Docker is software that runs on Linux and Windows kernels. It creates, manages and orchestrates containers. The software is developed in the open as part of the Moby open-source project on GitHub.

Docker uses a client-server architecture. The Docker client talks to the Docker daemon, which does the heavy lifting of building, running, and distributing your Docker containers. The Docker client and daemon can run on the same system, or you can connect a Docker client to a remote Docker daemon.

When you install Docker, you get two major components:

The Docker client.
The Docker daemon (sometimes called “server” or “engine”).

The Docker Engine is the infrastructure plumbing software that runs and orchestrates containers. The Docker Engine is the core container runtime that runs containers.

Images

It’s useful to think of a Docker image as an object that contains an OS filesystem and an application. If you work in operations, it’s like a virtual machine template. An image contains enough of an operating system (OS), as well as all the code and dependencies to run whatever application it’s designed for.

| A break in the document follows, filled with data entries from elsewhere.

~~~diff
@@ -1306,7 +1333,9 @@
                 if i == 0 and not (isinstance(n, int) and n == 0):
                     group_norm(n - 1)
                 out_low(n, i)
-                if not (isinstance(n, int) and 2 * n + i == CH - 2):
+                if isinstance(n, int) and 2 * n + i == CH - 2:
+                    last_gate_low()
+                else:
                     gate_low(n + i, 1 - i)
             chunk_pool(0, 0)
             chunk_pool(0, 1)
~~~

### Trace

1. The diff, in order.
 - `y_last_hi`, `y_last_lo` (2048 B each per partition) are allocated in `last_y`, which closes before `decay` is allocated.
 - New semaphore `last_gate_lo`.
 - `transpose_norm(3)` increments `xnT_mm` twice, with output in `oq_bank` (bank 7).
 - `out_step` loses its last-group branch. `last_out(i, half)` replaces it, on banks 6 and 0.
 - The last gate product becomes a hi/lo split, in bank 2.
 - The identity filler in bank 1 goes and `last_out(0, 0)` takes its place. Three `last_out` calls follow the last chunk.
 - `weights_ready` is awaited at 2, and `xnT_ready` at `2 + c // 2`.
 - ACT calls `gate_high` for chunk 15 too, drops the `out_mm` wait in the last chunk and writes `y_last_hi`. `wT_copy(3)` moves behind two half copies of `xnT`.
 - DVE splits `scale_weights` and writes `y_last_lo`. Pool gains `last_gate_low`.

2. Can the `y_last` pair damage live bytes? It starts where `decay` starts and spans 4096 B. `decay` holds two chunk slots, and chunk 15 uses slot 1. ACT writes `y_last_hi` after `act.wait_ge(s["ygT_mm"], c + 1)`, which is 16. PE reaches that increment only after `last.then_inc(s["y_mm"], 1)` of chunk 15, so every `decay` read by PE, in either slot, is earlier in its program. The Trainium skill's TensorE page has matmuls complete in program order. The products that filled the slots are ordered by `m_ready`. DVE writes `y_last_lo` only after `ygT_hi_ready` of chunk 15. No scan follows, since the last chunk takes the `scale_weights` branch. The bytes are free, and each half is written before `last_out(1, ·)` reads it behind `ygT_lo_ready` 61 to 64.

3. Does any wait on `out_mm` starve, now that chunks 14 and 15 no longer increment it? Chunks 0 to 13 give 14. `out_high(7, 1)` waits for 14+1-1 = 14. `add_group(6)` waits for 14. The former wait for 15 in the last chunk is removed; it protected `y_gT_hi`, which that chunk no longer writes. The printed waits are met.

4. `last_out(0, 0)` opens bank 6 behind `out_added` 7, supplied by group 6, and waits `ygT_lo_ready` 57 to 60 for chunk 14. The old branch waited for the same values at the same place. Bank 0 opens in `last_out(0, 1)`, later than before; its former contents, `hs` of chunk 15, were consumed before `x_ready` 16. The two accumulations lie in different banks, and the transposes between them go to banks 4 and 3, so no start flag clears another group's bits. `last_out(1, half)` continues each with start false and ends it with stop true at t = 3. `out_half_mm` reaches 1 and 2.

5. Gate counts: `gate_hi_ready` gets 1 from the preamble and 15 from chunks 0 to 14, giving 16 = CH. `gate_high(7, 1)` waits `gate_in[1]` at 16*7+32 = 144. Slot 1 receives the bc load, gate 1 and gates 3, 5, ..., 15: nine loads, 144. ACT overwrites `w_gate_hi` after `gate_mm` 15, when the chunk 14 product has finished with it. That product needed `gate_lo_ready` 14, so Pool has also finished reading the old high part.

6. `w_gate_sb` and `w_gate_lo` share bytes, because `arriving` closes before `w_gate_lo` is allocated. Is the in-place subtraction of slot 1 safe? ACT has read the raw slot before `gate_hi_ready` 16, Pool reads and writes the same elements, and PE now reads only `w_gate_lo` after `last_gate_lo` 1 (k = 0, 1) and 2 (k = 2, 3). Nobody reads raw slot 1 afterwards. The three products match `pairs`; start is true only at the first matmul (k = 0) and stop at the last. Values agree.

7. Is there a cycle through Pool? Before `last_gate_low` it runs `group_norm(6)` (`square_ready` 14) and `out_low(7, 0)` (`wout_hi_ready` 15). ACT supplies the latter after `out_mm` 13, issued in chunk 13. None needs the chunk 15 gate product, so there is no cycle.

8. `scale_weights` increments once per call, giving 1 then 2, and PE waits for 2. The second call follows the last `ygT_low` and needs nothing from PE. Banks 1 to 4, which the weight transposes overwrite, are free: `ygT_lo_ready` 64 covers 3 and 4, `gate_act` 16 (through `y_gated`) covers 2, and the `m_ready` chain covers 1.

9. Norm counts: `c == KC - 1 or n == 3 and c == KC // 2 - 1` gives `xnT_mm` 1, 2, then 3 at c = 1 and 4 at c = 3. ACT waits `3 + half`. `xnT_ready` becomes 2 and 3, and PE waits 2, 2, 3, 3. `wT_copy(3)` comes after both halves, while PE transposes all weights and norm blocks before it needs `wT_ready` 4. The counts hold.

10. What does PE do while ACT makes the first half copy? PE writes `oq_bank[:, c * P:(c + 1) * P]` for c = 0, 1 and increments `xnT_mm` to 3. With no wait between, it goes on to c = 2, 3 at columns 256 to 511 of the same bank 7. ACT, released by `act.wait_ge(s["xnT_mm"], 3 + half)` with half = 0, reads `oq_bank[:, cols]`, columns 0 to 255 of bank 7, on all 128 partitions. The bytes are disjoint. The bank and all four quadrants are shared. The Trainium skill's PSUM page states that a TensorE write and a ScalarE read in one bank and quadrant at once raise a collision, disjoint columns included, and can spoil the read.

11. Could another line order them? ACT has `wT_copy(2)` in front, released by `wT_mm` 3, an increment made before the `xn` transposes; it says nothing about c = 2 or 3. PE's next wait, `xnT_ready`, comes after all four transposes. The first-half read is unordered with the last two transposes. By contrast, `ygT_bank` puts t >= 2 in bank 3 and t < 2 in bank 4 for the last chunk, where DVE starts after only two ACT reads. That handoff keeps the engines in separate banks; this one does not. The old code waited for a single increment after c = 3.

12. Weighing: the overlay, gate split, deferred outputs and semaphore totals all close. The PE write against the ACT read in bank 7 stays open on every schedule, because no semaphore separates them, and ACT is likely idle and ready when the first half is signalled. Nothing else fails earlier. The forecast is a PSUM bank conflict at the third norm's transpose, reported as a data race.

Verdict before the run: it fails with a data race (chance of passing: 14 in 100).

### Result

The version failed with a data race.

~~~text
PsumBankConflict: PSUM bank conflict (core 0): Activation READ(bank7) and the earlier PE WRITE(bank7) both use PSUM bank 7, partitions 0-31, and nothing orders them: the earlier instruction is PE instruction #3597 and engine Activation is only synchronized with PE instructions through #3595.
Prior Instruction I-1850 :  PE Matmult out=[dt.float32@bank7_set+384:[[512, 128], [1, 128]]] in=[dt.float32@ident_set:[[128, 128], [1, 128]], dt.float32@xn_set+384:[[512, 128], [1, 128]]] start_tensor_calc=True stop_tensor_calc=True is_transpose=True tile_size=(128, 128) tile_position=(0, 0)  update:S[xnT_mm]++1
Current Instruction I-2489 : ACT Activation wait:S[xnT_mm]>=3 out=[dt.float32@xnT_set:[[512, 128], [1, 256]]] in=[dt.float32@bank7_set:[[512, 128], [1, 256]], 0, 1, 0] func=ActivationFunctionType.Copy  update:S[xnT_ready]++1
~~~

Images are made up of multiple layers that get stacked on top of each other and represented as a single object. Inside of the image is a cut-down operating system (OS) and all of the files and dependencies required to run an application. Because containers are intended to be fast and lightweight, images tend to be small. As a result, images and layers are immutable, and we can easily identify any changes made to either.

Containers

Now that we have an image pulled locally, we can use the docker container run command to launch a container from it.

For Linux:

docker container run -it ubuntu:latest /bin/bash

The docker container run tells the Docker daemon to start a new container. The -it flags tell Docker to make the container interactive and to attach our current shell to the container’s terminal (we’ll get more specific about this in the chapter on containers).

The container engine then takes OS resources such as the process tree, the filesystem, and the network stack, and carves them up into secure isolated constructs called containers. Each container looks smells and feels just like a real OS. Inside of each container we can run an application.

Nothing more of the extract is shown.